How it’s measured: Aerobic Health is calculated based on your VO2peak, the maximum amount of oxygen your body can absorb. The higher your VO2peak is, the higher your Aerobic Health. Since oxygen absorption requires effective operation of all critical organs, namely lungs, heart, cells, and blood, Aerobic Health provides the most holistic picture of every system essential to a long life and athletic performance.
Why it’s important for your goal (P): Your body needs oxygen to break down nutrients (e.g., fats, carbs, proteins) and power the movement you are asking it to do. When oxygen supply is disrupted or becomes insufficient based on the energy demands of your activity, your body will resort to Anaerobic Metabolism, a process that is unsustainable and produces fatigue.

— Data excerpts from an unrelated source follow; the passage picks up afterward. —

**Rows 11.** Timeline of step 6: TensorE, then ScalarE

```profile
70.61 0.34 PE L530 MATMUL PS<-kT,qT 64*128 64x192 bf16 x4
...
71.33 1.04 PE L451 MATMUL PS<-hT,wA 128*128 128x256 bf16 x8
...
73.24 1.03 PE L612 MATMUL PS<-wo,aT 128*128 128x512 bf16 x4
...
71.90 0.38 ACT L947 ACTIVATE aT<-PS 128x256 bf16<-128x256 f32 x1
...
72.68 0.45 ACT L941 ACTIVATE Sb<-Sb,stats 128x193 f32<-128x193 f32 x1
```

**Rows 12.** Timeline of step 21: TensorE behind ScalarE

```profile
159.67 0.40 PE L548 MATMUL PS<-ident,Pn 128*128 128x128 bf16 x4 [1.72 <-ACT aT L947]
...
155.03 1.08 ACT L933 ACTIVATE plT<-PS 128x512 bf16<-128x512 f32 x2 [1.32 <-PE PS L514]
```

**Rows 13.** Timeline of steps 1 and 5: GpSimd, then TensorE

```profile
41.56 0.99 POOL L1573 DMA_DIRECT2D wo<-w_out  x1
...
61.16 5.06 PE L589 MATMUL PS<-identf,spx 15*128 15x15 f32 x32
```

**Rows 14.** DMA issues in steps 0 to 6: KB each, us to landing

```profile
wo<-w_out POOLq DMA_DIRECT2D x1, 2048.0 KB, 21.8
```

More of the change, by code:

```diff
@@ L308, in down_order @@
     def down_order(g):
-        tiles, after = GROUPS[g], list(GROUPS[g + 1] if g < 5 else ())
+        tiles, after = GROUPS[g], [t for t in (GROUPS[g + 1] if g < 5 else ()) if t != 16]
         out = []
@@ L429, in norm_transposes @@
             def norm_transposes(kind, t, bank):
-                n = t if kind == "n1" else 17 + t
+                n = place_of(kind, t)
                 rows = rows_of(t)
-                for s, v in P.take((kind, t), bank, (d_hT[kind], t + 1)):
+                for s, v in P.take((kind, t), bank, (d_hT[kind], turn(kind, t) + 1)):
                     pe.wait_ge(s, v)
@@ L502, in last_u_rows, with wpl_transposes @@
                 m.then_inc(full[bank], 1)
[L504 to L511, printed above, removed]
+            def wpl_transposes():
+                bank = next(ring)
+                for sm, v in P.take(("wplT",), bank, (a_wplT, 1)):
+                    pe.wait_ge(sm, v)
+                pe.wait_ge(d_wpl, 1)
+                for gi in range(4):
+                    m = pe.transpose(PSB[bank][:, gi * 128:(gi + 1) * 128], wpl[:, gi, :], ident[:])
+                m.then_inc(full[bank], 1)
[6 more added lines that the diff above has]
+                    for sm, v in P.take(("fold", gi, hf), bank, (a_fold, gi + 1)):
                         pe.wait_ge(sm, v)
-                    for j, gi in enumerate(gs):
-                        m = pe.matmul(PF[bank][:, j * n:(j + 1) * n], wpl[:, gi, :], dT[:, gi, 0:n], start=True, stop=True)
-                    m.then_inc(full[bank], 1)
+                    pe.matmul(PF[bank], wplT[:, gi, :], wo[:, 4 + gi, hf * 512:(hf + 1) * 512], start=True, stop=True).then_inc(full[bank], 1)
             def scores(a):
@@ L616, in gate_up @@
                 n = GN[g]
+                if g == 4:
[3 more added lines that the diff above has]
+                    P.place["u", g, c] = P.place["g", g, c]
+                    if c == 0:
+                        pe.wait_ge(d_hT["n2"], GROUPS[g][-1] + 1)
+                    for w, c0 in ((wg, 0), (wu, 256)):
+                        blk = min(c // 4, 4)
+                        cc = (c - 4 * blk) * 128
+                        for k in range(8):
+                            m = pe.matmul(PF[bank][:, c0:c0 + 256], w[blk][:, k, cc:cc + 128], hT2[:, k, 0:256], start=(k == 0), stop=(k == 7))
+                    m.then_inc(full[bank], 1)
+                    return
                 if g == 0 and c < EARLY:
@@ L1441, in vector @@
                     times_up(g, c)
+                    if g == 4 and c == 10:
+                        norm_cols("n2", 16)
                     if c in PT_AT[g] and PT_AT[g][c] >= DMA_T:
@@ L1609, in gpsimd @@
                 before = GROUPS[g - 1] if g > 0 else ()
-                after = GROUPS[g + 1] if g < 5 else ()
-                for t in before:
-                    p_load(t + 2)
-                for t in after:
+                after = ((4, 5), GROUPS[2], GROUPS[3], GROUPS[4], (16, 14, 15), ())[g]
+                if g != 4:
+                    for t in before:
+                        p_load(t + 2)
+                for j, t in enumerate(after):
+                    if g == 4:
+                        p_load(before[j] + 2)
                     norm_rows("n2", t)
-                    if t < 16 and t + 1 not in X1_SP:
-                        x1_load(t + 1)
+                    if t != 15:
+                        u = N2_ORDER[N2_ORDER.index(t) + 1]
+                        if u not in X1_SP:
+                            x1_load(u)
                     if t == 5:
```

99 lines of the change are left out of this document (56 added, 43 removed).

Hence, the more oxygen your body can absorb, the more movement it can produce without getting tired.
Why it’s important for your goal (W): Oxygen is the molecule of life. It’s the critical ingredient in your metabolism, the process by which your cells “burn” nutrients (e.g., fats, carbs, proteins) to release their energy and keep you alive and moving. Your heart, lungs, and cells all participate in this process. Whenever any of them breaks down, your Aerobic Health is immediately reduced. That’s why The American Heart Association has recognized it as the most holistic gauge of your overall health. It’s also no surprise that every significant chronic condition (i.e., heart, lung, metabolic) is related to these systems and is manifested when their ability to move or use oxygen is reduced.